In the records below, begin at the line that has "DVE by halves." and stop after the line that has "3. Is reuse"; quote those lines verbatim and nothing more.

┌──

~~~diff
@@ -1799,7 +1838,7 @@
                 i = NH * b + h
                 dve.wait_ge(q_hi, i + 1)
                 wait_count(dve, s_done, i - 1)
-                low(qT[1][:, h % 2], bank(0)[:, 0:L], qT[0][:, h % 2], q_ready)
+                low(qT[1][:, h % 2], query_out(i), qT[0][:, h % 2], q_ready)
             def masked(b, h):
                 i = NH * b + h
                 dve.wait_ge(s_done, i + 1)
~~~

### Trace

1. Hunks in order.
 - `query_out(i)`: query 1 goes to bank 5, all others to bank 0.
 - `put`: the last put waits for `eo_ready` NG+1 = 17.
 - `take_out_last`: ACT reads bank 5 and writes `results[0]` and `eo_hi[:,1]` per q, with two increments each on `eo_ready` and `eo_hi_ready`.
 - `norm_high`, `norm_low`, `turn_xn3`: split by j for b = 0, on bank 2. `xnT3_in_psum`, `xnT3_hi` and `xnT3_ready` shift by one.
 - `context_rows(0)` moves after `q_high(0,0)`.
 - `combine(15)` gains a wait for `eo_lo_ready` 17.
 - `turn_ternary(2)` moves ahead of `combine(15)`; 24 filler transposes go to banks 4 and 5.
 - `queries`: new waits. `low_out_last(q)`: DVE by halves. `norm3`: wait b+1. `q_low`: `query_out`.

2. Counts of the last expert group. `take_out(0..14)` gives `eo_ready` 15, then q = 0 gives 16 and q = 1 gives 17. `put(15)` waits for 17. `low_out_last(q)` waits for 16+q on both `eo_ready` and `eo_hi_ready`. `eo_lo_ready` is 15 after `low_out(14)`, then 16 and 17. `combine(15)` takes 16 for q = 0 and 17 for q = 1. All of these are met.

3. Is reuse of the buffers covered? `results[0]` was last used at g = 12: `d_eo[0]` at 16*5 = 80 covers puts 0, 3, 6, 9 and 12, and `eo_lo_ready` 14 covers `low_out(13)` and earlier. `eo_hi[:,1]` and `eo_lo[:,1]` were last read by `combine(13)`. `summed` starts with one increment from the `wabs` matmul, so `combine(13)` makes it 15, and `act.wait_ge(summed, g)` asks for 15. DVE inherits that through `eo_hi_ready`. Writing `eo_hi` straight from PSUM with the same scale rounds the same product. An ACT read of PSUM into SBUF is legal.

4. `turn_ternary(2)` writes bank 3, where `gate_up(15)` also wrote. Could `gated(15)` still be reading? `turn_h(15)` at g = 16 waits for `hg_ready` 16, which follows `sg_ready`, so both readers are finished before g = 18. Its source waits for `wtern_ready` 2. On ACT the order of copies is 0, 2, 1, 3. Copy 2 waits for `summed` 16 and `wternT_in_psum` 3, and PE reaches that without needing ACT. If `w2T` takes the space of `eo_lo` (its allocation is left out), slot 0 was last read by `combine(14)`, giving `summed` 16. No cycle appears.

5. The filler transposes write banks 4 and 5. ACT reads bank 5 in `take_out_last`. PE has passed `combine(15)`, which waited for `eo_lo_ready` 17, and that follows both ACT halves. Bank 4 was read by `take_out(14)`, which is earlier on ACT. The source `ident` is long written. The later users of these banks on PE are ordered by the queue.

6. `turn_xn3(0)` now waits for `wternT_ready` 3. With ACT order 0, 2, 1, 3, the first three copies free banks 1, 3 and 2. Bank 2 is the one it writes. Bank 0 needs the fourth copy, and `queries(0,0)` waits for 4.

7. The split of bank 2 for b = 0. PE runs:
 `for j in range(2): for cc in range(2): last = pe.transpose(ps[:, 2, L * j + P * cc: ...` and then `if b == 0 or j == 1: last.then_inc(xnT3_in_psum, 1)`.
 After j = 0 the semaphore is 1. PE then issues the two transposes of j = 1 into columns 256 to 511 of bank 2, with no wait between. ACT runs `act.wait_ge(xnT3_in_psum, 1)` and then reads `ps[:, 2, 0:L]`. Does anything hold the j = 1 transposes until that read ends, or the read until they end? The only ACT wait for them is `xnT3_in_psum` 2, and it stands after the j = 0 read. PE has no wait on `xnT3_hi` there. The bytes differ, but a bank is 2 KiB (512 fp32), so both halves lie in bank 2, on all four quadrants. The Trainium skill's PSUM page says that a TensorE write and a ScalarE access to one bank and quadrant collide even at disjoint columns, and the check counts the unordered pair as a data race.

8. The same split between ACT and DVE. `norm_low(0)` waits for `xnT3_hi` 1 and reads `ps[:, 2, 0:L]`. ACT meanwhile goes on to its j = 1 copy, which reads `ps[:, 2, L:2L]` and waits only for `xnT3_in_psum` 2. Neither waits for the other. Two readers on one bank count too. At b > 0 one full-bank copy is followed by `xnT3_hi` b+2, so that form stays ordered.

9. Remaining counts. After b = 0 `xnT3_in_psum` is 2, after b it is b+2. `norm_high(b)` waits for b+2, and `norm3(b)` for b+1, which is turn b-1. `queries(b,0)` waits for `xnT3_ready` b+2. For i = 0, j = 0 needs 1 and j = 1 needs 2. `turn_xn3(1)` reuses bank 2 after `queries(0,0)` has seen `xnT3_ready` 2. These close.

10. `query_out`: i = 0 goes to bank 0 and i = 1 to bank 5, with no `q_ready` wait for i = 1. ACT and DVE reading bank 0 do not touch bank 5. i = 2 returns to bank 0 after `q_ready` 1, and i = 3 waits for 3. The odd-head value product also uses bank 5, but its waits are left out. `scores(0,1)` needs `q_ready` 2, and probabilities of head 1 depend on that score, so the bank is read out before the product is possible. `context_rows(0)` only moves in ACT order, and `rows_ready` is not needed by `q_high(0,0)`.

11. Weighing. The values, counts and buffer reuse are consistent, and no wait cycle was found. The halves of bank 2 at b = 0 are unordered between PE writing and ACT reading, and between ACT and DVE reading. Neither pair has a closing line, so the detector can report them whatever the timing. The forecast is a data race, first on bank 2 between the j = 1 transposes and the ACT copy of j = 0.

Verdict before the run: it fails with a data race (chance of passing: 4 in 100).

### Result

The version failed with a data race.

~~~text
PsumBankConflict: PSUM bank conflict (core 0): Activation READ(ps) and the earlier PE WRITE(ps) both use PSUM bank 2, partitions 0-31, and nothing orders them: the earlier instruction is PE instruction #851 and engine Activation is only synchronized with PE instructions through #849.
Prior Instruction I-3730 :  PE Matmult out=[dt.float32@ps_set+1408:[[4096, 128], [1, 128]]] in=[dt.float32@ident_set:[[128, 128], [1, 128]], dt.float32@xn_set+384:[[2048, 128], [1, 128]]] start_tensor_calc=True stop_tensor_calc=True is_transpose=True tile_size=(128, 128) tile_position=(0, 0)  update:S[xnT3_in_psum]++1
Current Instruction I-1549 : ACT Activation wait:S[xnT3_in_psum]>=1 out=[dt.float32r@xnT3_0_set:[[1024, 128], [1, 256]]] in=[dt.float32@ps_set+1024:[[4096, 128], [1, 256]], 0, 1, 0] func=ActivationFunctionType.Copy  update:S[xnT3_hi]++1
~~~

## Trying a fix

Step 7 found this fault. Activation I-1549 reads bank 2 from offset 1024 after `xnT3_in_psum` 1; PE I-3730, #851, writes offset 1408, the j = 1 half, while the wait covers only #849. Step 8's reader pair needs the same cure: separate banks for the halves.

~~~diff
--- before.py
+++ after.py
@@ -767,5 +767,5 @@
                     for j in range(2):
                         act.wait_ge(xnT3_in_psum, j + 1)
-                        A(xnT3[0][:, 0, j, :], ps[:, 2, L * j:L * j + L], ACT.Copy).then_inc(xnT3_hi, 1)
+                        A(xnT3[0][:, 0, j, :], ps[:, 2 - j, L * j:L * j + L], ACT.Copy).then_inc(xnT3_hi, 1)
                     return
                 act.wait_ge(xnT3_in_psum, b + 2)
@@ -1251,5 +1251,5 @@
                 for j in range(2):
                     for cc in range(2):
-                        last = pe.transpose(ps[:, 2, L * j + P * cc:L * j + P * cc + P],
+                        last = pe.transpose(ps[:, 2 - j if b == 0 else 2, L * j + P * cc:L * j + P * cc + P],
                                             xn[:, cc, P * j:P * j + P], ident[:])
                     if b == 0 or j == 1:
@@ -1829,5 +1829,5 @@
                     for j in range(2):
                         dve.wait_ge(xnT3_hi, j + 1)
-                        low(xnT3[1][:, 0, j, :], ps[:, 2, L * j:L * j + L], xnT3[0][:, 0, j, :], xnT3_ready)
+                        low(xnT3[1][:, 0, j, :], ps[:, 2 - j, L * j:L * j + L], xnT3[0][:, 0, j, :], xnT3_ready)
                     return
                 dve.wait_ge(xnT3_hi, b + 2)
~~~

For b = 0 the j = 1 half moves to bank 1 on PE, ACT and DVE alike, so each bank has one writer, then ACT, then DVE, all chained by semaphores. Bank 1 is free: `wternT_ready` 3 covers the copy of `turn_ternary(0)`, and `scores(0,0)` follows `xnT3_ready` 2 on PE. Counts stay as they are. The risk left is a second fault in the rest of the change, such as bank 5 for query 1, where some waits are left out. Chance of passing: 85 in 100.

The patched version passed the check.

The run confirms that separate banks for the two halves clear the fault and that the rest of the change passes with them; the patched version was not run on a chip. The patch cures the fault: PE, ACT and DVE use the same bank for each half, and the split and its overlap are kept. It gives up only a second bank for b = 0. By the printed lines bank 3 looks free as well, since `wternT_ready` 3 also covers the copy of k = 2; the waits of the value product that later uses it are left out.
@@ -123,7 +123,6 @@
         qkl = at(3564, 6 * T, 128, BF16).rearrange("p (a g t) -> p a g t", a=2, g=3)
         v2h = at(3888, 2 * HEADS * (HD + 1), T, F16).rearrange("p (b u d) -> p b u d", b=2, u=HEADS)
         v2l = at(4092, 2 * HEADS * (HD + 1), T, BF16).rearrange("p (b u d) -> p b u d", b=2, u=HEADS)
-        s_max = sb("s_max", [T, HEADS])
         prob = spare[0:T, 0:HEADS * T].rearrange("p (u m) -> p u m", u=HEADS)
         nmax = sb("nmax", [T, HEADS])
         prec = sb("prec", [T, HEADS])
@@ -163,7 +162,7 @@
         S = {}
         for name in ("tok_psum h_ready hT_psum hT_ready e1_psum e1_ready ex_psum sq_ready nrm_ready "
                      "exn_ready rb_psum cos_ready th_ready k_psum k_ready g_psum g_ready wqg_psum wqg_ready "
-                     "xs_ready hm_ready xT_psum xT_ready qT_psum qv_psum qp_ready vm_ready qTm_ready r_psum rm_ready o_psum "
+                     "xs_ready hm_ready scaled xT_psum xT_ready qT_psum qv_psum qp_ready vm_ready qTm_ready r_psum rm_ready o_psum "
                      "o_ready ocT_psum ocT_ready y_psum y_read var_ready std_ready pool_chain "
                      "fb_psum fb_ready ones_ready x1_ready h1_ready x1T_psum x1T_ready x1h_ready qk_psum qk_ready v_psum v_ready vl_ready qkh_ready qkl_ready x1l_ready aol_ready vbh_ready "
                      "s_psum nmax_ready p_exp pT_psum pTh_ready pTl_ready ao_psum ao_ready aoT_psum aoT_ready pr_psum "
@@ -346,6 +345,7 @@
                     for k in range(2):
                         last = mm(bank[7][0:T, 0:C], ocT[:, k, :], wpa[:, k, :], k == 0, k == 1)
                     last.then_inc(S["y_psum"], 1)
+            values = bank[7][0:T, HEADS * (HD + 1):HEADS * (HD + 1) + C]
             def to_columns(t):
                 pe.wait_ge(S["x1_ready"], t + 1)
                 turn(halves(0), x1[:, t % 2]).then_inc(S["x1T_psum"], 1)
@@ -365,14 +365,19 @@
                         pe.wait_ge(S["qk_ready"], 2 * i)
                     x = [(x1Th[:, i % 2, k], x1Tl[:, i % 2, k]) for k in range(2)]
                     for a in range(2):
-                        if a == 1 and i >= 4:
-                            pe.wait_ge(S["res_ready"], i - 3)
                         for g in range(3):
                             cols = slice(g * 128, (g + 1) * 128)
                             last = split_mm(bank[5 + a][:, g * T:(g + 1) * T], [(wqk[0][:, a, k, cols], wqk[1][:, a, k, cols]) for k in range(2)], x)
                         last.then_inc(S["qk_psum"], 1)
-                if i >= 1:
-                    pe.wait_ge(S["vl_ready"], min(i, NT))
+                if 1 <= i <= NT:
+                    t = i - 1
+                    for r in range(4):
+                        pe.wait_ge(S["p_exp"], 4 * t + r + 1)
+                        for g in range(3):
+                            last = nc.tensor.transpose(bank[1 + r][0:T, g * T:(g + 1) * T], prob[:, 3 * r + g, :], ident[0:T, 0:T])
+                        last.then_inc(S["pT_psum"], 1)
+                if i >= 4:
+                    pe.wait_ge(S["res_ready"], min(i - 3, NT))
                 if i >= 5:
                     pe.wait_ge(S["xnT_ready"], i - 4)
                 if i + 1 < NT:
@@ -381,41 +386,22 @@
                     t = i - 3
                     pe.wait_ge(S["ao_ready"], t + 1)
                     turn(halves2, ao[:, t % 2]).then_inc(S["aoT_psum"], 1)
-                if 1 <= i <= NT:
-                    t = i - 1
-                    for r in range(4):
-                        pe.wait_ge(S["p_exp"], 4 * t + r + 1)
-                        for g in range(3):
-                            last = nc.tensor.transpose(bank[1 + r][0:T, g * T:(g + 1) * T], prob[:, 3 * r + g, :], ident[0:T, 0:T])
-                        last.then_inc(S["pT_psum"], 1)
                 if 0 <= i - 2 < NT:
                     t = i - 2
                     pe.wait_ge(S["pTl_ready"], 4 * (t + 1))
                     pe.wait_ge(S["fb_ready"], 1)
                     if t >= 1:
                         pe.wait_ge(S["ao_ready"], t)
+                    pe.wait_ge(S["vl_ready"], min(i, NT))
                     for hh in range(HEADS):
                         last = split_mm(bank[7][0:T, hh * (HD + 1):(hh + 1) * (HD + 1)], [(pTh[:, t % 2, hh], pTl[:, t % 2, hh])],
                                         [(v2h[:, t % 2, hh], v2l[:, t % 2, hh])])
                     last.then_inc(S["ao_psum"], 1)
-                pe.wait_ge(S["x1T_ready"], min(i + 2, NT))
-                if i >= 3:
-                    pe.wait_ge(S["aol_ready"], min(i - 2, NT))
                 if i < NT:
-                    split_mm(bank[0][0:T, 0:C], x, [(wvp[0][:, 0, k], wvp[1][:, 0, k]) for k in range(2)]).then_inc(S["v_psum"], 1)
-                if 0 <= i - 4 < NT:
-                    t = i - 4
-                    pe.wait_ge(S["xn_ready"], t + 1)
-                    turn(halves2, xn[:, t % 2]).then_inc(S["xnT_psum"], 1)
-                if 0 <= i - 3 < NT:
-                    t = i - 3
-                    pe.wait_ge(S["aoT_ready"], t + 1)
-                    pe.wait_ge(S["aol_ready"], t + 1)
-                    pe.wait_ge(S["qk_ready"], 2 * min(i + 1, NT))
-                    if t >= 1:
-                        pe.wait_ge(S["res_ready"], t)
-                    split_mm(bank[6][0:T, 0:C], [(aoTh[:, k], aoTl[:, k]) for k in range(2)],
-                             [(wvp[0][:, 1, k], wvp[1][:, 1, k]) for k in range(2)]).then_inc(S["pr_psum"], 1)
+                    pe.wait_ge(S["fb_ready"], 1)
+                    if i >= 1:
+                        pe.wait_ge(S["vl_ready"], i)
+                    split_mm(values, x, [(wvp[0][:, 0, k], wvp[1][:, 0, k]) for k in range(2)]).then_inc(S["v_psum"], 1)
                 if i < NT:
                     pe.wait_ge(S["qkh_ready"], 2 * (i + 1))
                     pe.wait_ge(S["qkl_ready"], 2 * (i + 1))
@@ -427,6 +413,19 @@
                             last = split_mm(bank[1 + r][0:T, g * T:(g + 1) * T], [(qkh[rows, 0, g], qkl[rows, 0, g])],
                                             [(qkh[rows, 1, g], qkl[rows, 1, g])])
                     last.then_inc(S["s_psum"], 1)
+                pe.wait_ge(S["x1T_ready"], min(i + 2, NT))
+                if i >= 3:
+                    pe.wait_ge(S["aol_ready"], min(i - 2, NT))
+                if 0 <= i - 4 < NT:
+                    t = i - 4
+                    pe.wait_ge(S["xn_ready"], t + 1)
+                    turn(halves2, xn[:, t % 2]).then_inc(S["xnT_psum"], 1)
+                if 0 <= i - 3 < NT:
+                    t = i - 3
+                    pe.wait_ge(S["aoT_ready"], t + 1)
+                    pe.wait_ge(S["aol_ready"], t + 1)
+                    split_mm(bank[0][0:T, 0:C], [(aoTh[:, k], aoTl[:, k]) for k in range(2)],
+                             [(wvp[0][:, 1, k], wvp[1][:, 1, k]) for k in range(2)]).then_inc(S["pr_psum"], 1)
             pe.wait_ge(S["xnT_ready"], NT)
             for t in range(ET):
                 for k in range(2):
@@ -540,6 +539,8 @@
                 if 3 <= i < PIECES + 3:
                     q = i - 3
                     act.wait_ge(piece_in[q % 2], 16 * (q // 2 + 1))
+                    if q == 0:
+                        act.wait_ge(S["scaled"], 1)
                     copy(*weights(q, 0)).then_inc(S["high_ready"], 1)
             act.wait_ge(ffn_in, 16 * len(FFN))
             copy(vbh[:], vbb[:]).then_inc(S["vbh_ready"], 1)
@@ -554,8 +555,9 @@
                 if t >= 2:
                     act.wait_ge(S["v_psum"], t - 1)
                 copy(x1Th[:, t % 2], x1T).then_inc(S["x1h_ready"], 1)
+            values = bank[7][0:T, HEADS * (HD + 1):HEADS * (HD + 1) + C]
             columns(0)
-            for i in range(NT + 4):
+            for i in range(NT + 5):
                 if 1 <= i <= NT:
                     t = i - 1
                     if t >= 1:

└──

* [EXERCISE OUTPUT]:
 - `queries`: new waits. `low_out_last(q)`: DVE by halves. `norm3`: wait b+1. `q_low`: `query_out`.

2. Counts of the last expert group. `take_out(0..14)` gives `eo_ready` 15, then q = 0 gives 16 and q = 1 gives 17. `put(15)` waits for 17. `low_out_last(q)` waits for 16+q on both `eo_ready` and `eo_hi_ready`. `eo_lo_ready` is 15 after `low_out(14)`, then 16 and 17. `combine(15)` takes 16 for q = 0 and 17 for q = 1. All of these are met.

3. Is reuse of the buffers covered? `results[0]` was last used at g = 12: `d_eo[0]` at 16*5 = 80 covers puts 0, 3, 6, 9 and 12, and `eo_lo_ready` 14 covers `low_out(13)` and earlier. `eo_hi[:,1]` and `eo_lo[:,1]` were last read by `combine(13)`. `summed` starts with one increment from the `wabs` matmul, so `combine(13)` makes it 15, and `act.wait_ge(summed, g)` asks for 15. DVE inherits that through `eo_hi_ready`. Writing `eo_hi` straight from PSUM with the same scale rounds the same product. An ACT read of PSUM into SBUF is legal.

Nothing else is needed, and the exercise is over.